Tax Saving Tips: 1031 Exchange

Tax Saving Tips

As a landlord, it’s important to take advantage of any money and tax saving options you have available to you. One benefit you may find useful is the 1031 exchange, which can help you defer taxes. The more you know about the 1031 exchange entails, the better you’ll understand if this tax deferral is something you can take advantage of.

What Is a 1031 Exchange?

A 1031 exchange is a tax-payer tool that is used to swap one investment for a similar one and defer paying capital gains taxes. A 1031 exchange allows taxpayers to have limited taxes or no tax dues at all when the exchange is occurring, so long as the swap meets the 1031 requirements.

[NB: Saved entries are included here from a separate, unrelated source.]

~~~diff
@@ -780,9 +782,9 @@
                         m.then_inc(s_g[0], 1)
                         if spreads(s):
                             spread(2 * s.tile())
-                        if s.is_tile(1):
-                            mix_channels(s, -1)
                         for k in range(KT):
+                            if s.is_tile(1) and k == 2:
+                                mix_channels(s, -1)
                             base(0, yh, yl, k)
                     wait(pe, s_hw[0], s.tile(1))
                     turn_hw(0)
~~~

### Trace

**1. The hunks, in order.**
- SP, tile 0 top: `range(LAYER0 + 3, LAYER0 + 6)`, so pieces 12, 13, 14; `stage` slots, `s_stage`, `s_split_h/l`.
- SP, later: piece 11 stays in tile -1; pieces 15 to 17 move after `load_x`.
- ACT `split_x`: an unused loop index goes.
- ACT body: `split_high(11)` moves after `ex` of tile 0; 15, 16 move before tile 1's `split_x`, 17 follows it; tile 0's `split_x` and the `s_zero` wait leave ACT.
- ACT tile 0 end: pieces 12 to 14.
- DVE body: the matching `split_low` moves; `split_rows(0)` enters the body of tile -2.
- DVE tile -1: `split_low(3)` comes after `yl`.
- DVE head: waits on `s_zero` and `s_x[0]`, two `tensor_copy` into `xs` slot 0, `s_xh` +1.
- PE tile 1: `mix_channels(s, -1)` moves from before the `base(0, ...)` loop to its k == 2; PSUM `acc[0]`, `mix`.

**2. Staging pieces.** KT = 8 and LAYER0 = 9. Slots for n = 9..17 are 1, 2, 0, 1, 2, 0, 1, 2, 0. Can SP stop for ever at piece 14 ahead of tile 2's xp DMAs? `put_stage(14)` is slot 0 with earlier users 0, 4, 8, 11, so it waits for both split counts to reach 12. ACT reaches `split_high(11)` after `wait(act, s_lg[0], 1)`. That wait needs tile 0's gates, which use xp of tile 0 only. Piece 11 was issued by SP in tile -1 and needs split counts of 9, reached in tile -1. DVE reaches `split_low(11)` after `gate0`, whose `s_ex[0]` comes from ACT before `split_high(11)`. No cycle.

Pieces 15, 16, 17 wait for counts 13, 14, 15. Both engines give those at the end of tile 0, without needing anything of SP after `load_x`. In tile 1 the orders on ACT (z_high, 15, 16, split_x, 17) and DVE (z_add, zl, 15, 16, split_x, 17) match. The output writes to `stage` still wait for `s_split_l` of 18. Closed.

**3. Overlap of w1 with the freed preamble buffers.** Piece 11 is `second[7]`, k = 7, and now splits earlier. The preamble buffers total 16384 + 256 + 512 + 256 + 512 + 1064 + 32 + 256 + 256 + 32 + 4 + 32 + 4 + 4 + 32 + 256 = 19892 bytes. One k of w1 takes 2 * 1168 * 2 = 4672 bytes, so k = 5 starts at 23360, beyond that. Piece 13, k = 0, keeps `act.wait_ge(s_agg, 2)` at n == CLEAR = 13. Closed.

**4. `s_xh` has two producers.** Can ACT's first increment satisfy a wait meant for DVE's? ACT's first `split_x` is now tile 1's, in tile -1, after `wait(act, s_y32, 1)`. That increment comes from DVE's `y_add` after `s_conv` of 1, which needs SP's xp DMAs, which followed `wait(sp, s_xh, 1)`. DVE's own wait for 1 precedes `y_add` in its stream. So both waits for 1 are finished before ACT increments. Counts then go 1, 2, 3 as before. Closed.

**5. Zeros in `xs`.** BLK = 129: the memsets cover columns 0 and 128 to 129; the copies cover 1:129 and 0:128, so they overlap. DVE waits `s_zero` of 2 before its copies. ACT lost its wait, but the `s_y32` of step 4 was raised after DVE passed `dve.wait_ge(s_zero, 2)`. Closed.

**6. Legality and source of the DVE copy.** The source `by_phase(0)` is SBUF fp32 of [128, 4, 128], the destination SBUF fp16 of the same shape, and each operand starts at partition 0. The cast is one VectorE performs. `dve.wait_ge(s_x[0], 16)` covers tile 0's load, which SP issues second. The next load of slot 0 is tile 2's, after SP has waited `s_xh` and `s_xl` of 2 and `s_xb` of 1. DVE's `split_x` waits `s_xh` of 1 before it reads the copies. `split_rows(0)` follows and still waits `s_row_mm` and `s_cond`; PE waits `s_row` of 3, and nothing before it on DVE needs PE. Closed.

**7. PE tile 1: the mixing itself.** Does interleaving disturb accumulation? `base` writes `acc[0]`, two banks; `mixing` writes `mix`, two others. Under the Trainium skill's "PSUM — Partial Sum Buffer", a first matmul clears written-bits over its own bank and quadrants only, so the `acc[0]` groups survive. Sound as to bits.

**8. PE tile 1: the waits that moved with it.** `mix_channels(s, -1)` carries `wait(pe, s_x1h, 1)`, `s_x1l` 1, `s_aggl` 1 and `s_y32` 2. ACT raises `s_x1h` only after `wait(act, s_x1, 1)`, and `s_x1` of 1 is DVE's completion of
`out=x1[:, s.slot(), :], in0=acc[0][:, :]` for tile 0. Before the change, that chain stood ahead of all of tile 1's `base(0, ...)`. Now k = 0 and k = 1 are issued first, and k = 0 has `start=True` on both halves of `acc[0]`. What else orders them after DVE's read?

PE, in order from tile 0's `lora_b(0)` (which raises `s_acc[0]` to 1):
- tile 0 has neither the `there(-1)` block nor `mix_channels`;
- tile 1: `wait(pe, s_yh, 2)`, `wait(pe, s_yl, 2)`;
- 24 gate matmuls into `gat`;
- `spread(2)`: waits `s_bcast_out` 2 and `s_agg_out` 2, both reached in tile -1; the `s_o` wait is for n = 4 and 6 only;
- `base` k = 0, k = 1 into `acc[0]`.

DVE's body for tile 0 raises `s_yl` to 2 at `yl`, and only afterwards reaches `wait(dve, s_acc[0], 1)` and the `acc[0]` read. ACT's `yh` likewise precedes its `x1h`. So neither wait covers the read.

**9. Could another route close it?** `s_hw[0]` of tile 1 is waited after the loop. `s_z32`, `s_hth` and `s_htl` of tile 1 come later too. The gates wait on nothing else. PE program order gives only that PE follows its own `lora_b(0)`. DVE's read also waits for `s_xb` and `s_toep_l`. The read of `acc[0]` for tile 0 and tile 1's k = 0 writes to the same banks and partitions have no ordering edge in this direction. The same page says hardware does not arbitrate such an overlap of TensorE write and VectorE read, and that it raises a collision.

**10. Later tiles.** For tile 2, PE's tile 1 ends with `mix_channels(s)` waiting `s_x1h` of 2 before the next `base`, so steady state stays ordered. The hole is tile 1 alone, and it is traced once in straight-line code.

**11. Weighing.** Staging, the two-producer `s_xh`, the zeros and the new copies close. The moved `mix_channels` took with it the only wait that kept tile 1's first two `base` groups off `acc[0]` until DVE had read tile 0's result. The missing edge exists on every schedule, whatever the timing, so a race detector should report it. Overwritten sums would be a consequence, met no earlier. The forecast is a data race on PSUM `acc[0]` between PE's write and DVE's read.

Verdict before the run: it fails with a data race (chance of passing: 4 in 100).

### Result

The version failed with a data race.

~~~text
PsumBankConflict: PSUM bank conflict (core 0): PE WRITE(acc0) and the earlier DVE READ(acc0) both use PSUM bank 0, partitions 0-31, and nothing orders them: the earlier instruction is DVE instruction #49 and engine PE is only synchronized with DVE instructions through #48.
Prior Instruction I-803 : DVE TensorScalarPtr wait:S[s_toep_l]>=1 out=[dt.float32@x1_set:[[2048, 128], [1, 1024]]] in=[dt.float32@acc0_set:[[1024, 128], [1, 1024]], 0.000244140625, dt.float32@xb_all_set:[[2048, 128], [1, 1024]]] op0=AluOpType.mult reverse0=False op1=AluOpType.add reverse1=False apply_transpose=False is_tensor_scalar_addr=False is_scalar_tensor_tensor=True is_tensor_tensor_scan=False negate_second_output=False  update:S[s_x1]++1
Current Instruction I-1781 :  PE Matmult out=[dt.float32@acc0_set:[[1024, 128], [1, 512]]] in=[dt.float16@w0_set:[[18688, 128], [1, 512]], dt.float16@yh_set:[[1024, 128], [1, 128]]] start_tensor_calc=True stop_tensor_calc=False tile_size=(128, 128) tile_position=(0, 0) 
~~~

This exchange is beneficial regarding tax, investments, and estate planning. In terms of investments, a 1031 exchange can help you avoid capital gains throughout your life so long as you follow the mandated regulations.

Qualifications

To do a 1031 exchange, the investment needs to be a real estate property that’s held for investment or business use. Your personal residence would not qualify. If you live in your vacation or second home, these wouldn’t qualify either. It’s important to consult a tax expert to determine their usage given the usage test listed in the tax code. Developing land or resale property purchases do not qualify either. 

When to Do a 1031 Exchange

Use a 1031 exchange when you want to sell a business or investment property for gain and avoid paying taxes on it. Here are some circumstances where you can use this exchange:

  • When you own a rental property that’s worth more than the initial purchase price
  • When you want to diversify your assets
  • When you want a managed property rather than one you’d have to manage yourself
  • When you want to consolidate properties into one
  • When you want to divide one property into several assets
  • When you want to avoid an increase in taxable income from depreciation recapture

How to Do a 1031 Exchange

Follow these steps to successfully perform a 1031 exchange:

1. List Your Property for Sale

After determining you want to perform a 1031 exchange, you need to list your property for sale. It’s important that the buyer of your property understands your desire to do a 1031 exchange.

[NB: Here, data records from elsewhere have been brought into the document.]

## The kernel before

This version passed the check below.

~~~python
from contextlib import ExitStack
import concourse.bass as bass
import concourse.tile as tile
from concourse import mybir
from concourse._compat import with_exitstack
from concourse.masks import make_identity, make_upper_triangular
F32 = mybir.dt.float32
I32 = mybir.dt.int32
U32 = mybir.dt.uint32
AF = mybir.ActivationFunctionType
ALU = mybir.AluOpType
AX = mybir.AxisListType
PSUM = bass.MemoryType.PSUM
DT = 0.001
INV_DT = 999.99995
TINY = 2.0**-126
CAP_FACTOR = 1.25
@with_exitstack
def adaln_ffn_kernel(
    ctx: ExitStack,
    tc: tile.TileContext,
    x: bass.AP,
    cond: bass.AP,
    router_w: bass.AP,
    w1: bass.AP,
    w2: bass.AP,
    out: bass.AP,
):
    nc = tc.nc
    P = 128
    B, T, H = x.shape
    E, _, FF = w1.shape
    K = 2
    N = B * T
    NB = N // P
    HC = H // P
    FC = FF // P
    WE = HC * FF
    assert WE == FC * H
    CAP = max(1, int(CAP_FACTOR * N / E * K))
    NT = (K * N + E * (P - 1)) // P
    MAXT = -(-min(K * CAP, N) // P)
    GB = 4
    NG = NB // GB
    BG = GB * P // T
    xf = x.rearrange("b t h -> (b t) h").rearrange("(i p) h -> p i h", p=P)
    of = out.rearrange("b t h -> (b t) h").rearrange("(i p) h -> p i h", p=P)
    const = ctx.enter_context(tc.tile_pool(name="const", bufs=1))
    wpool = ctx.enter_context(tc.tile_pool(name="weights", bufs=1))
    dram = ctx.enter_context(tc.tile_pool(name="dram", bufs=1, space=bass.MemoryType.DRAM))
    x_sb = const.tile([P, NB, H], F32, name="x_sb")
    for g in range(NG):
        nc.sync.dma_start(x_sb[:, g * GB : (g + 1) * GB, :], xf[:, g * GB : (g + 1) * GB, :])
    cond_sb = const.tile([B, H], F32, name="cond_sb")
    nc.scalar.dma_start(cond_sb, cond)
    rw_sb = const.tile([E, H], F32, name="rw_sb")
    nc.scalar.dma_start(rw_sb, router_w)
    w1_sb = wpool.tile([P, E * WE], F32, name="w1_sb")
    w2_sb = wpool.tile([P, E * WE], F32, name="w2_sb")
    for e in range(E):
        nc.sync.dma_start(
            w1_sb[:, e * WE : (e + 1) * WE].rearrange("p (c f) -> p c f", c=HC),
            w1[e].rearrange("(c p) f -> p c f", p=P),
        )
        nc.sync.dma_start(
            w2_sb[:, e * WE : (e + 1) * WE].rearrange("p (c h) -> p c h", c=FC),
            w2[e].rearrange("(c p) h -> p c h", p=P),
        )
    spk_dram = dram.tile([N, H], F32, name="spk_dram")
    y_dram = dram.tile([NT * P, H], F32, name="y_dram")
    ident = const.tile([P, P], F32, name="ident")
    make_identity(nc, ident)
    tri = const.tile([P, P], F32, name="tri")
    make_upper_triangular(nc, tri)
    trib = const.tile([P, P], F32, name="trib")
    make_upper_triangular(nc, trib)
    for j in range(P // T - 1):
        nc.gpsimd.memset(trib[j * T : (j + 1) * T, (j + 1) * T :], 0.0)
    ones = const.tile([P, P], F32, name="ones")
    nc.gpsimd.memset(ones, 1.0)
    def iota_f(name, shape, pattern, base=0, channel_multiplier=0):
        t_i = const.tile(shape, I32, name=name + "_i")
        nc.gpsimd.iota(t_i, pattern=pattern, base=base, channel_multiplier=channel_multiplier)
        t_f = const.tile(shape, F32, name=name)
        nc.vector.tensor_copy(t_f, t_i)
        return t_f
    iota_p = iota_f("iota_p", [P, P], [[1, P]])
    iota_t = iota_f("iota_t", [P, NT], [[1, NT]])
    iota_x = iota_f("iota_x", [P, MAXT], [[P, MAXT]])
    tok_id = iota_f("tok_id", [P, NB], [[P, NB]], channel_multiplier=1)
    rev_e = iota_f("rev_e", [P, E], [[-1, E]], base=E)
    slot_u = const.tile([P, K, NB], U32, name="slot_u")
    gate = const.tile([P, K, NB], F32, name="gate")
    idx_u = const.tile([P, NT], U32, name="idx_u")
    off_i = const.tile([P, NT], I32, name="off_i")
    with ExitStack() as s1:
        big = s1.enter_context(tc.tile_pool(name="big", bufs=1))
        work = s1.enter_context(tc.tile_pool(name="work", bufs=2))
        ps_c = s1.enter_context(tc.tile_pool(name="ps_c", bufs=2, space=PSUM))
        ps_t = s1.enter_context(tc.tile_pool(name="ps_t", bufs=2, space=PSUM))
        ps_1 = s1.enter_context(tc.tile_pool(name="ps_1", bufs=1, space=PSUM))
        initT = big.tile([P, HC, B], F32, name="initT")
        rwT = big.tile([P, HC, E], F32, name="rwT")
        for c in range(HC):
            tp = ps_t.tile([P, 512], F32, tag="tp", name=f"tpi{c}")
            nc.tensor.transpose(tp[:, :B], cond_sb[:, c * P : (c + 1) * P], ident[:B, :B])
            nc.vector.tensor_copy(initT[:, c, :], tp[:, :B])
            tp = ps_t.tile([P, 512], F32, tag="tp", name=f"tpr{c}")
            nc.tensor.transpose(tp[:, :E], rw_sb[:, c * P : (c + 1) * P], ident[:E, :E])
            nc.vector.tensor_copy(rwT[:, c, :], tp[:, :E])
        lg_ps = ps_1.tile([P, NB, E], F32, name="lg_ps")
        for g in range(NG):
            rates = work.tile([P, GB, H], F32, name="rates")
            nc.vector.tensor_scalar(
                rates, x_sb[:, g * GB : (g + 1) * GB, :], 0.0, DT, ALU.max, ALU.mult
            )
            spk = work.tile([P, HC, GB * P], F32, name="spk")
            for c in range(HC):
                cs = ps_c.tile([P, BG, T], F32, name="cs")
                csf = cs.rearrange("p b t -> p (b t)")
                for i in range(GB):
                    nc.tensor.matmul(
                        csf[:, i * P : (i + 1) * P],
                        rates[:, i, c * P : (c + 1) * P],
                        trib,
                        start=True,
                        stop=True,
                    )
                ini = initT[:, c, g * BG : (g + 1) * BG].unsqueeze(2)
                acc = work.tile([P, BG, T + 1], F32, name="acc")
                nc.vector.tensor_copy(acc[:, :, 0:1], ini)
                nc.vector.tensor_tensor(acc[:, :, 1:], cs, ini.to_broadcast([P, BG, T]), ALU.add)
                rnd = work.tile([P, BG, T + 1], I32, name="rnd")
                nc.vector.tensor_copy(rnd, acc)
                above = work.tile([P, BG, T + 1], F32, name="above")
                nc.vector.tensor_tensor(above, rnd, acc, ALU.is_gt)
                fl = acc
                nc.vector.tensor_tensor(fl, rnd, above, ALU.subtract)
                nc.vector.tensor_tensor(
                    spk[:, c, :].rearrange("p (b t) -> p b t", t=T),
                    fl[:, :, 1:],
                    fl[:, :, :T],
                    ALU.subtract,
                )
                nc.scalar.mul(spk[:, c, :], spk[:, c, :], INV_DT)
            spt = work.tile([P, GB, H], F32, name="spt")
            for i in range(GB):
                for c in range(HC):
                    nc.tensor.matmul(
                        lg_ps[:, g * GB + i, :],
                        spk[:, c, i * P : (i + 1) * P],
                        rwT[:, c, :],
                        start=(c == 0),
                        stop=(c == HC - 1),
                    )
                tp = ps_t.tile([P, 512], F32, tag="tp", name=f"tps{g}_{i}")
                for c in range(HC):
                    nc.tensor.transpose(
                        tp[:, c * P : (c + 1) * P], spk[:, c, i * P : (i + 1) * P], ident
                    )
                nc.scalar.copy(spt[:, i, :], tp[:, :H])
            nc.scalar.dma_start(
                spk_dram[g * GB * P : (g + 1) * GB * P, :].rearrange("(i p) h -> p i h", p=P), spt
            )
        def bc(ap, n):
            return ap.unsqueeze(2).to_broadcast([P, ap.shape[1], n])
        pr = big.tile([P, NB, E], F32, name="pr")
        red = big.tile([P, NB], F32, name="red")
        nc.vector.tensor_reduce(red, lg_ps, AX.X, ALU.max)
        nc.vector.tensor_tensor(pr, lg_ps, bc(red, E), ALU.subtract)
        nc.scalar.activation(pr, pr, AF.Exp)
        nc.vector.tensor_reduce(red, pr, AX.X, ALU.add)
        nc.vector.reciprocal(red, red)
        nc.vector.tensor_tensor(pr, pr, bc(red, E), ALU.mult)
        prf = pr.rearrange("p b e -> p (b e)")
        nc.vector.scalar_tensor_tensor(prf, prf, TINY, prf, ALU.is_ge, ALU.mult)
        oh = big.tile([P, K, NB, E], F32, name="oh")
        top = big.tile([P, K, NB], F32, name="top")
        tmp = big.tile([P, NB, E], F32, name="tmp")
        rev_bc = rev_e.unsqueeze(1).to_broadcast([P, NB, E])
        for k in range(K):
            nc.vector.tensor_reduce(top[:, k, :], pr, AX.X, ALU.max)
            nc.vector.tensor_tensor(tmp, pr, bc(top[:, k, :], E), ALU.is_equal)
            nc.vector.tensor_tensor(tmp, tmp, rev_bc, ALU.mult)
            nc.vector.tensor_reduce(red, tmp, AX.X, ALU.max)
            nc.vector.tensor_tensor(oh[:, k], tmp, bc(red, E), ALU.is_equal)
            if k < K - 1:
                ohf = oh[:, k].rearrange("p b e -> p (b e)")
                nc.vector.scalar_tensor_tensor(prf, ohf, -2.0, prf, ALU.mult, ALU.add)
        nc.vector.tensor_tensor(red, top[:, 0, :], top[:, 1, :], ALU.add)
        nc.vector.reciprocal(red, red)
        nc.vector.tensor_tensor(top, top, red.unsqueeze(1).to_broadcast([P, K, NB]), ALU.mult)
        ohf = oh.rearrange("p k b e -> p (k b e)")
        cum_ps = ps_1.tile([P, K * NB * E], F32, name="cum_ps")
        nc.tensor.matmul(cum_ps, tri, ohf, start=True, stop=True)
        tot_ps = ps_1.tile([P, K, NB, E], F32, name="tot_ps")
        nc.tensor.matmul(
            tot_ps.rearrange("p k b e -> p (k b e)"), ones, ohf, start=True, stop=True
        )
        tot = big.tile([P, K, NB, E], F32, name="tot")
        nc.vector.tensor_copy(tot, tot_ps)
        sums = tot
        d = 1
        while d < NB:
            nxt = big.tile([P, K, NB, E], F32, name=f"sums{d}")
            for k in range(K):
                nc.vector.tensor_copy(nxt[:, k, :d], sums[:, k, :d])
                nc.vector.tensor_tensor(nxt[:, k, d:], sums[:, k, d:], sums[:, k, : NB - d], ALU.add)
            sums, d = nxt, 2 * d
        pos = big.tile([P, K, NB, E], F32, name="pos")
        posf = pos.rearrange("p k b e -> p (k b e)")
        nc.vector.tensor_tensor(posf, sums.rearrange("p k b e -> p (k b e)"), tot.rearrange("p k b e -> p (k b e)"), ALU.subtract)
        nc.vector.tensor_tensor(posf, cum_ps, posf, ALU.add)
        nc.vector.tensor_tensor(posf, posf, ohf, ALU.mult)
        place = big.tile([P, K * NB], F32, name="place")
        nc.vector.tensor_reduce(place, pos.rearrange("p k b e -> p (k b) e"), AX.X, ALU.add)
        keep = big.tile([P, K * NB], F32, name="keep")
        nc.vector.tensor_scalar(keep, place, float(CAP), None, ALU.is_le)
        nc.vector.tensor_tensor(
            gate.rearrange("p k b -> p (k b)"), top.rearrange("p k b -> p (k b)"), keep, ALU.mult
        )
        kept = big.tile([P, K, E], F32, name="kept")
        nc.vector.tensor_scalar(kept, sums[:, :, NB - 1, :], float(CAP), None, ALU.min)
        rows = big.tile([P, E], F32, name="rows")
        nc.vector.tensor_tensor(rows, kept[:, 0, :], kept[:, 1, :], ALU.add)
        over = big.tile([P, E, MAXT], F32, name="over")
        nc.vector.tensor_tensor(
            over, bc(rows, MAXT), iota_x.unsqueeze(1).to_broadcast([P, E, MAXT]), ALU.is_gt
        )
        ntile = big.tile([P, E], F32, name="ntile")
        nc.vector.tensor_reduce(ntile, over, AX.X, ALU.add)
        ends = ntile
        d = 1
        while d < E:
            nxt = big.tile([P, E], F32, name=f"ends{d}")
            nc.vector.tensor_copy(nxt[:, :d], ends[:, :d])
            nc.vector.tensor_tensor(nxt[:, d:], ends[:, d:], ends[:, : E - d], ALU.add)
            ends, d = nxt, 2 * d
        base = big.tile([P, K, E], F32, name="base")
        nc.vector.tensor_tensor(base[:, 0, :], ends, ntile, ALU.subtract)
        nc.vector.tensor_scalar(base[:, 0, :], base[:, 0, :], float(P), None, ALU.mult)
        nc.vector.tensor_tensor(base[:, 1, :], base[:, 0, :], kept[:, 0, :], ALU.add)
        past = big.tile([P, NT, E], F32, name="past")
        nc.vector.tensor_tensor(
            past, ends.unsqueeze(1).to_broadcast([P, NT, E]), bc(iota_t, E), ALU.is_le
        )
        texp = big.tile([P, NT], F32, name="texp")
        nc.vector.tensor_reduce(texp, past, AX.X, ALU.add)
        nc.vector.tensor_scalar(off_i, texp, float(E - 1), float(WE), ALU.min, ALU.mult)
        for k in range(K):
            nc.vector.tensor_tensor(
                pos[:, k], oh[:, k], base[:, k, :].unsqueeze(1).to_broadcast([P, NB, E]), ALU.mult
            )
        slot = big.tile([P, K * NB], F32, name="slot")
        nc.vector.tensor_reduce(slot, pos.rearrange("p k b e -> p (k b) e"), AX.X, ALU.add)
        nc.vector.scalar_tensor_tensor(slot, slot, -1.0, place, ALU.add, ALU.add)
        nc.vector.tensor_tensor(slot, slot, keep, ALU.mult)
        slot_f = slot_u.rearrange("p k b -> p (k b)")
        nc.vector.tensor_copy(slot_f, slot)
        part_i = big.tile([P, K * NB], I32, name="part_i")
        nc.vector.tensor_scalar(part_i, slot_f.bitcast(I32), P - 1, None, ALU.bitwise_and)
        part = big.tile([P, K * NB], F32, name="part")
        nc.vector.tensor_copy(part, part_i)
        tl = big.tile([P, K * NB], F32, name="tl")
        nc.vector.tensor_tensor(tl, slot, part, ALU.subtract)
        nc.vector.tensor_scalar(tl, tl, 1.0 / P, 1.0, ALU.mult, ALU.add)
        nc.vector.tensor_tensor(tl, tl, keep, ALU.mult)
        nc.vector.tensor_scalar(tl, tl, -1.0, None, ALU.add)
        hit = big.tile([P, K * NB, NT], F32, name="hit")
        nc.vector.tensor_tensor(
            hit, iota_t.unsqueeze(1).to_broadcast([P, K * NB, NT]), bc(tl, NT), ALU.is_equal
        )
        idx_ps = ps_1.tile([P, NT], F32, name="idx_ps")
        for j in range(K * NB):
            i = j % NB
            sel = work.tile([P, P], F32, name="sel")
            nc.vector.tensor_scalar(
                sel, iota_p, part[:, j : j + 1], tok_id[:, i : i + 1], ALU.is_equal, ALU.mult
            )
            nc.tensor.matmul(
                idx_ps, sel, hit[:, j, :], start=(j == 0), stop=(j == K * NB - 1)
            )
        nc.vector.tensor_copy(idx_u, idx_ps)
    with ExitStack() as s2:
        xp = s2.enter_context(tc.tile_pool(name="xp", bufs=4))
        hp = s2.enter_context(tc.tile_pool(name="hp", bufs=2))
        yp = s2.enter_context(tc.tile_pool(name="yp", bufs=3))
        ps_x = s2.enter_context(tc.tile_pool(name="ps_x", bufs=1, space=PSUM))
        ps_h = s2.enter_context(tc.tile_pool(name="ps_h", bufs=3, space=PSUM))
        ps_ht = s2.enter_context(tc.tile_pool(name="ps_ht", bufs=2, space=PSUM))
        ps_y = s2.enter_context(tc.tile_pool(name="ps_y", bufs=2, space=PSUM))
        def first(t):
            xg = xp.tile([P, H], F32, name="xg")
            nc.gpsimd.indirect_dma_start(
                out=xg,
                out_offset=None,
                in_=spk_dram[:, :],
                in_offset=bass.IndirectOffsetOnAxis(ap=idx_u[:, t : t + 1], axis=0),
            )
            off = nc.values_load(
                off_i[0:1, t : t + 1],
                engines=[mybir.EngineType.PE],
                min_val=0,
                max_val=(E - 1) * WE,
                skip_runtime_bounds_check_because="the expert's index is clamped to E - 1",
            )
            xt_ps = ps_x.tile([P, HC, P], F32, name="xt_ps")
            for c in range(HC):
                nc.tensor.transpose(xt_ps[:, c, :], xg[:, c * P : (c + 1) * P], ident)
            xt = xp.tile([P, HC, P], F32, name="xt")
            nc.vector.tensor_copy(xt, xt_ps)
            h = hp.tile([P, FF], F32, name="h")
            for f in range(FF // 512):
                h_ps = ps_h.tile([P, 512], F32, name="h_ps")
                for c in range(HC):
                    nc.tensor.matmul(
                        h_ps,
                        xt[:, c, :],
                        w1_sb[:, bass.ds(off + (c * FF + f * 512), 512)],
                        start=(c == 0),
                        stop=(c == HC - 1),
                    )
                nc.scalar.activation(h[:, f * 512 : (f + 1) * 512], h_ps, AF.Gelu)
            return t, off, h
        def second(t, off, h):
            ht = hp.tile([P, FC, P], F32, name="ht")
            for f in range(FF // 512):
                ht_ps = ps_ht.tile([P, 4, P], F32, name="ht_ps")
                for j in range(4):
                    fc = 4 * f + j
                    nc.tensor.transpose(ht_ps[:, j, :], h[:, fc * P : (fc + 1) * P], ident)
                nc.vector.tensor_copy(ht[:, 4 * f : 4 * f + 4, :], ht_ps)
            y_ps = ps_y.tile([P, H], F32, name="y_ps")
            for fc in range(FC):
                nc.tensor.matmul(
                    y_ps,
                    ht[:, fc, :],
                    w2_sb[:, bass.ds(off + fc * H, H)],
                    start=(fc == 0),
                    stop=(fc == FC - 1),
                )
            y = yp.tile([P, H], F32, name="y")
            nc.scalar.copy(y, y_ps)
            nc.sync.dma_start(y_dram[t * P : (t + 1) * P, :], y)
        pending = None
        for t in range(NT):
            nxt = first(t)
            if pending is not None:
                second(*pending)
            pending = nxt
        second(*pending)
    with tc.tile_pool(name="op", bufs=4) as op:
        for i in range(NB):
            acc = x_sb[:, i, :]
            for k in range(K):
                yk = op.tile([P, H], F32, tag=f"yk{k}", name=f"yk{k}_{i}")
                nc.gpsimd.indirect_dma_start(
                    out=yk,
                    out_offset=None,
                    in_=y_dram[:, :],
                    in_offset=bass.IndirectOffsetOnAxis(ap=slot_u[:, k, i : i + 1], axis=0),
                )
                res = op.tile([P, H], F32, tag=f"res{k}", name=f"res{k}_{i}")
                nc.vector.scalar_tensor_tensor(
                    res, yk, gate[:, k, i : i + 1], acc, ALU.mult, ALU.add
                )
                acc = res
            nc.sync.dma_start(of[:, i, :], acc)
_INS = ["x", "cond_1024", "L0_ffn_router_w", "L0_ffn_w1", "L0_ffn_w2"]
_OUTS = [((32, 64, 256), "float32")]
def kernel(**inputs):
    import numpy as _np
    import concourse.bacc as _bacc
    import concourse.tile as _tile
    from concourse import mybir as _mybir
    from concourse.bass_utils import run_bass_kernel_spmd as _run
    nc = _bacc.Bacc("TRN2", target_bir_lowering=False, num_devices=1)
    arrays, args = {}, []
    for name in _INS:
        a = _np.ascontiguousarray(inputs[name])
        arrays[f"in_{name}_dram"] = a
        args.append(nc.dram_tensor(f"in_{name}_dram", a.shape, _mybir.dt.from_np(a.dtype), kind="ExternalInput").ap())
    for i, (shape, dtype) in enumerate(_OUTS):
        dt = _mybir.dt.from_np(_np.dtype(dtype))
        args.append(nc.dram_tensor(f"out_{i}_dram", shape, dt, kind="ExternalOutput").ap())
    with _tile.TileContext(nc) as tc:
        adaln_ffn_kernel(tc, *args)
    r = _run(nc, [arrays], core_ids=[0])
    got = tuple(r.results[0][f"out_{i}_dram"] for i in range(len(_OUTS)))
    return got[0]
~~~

2. Find a Replacement Property

Once your property sells, you have 45 days to identify a new property. Begin your search for a like-kind property as soon as possible to ensure you meet the deadline.

3. Find an Intermediary

Next, you need to find a qualified intermediary to handle consultations with the title company and other work. This can be an independent third party. The intermediary should not have any relation to you.

4. Accept an Offer On the Property

Prior to accepting an offer, ensure the purchaser of your property knows that you’re doing a 1031 exchange. They must also comply with the terms of the 1031 exchange by signing off on certain paperwork. Once you’ve found a buyer that will comply, you can accept an offer on the property. 

5. Close the Sale of the Property You’re Selling

The title company or attorney and your intermediary will handle the closing process. Once the sale is complete, the money will go to their account rather than yours since you cannot have possession of it during this step.

6. Identify the New Property

Next, you need to identify the new property. You have 45 days from your old property’s sale to do this. You can identify up to three properties.

7. Sign a Contract

Once you’ve selected the property or properties you want to purchase, get it under contract and open escrow. The seller of the property you’re purchasing needs to know that you’re doing a 1031 exchange. If you choose to, you can also go under contract on three properties and back out on the ones you’re no longer interested in later on. This would use the contingency clause.

8. Allow Your Intermediary to Consult With the Title Company

During this step, you, your intermediary, and your agent will ensure all paperwork is complete. This is an important step in the 1031 exchange process as the swap nears completion.

9. Close On the Replacement Property

During this final step, the intermediary sends your money to the title company or attorney. The sale closes and taxes do not need to be paid.

1031 Exchange Rules

The 1031 exchange does not impose a limit on how many times a taxpayer can use it, though there are regulations you need to meet to take advantage of the tax deferment. Here are the rules and regulations you need to follow:

  • Time: You have 45 days to identify a new property, starting the day of the existing property’s sale. This is the identification period. In addition, you need to complete the exchange no later than 180 days after the exchanged property’s sale. This is the exchange period. 
  • Title: The taxpayer listed on the old property and new property needs to be the same. 
  • Intermediary: The 1031 exchange does not allow sellers to have access to the money during the sale. A qualified intermediary such as an independent third party needs access instead.
  • Ownership timeline: Both the property you are selling and the property you are buying cannot be under your ownership during the same time.
  • Reinvestment: Rather than reinvesting 100% of the proceeds into another property, you can perform a partial exchange. You also have the option to have multiple replacement properties.
  • Like-kind property: To comply with a 1031 exchange, the two properties — the one you’re selling and the one you’re purchasing — need to be similar. 

If you own a property that is worth more than what you paid for, consider using a 1031 exchange. This tax deferral tool can help you save a substantial amount of money on taxes that you would have otherwise had to pay.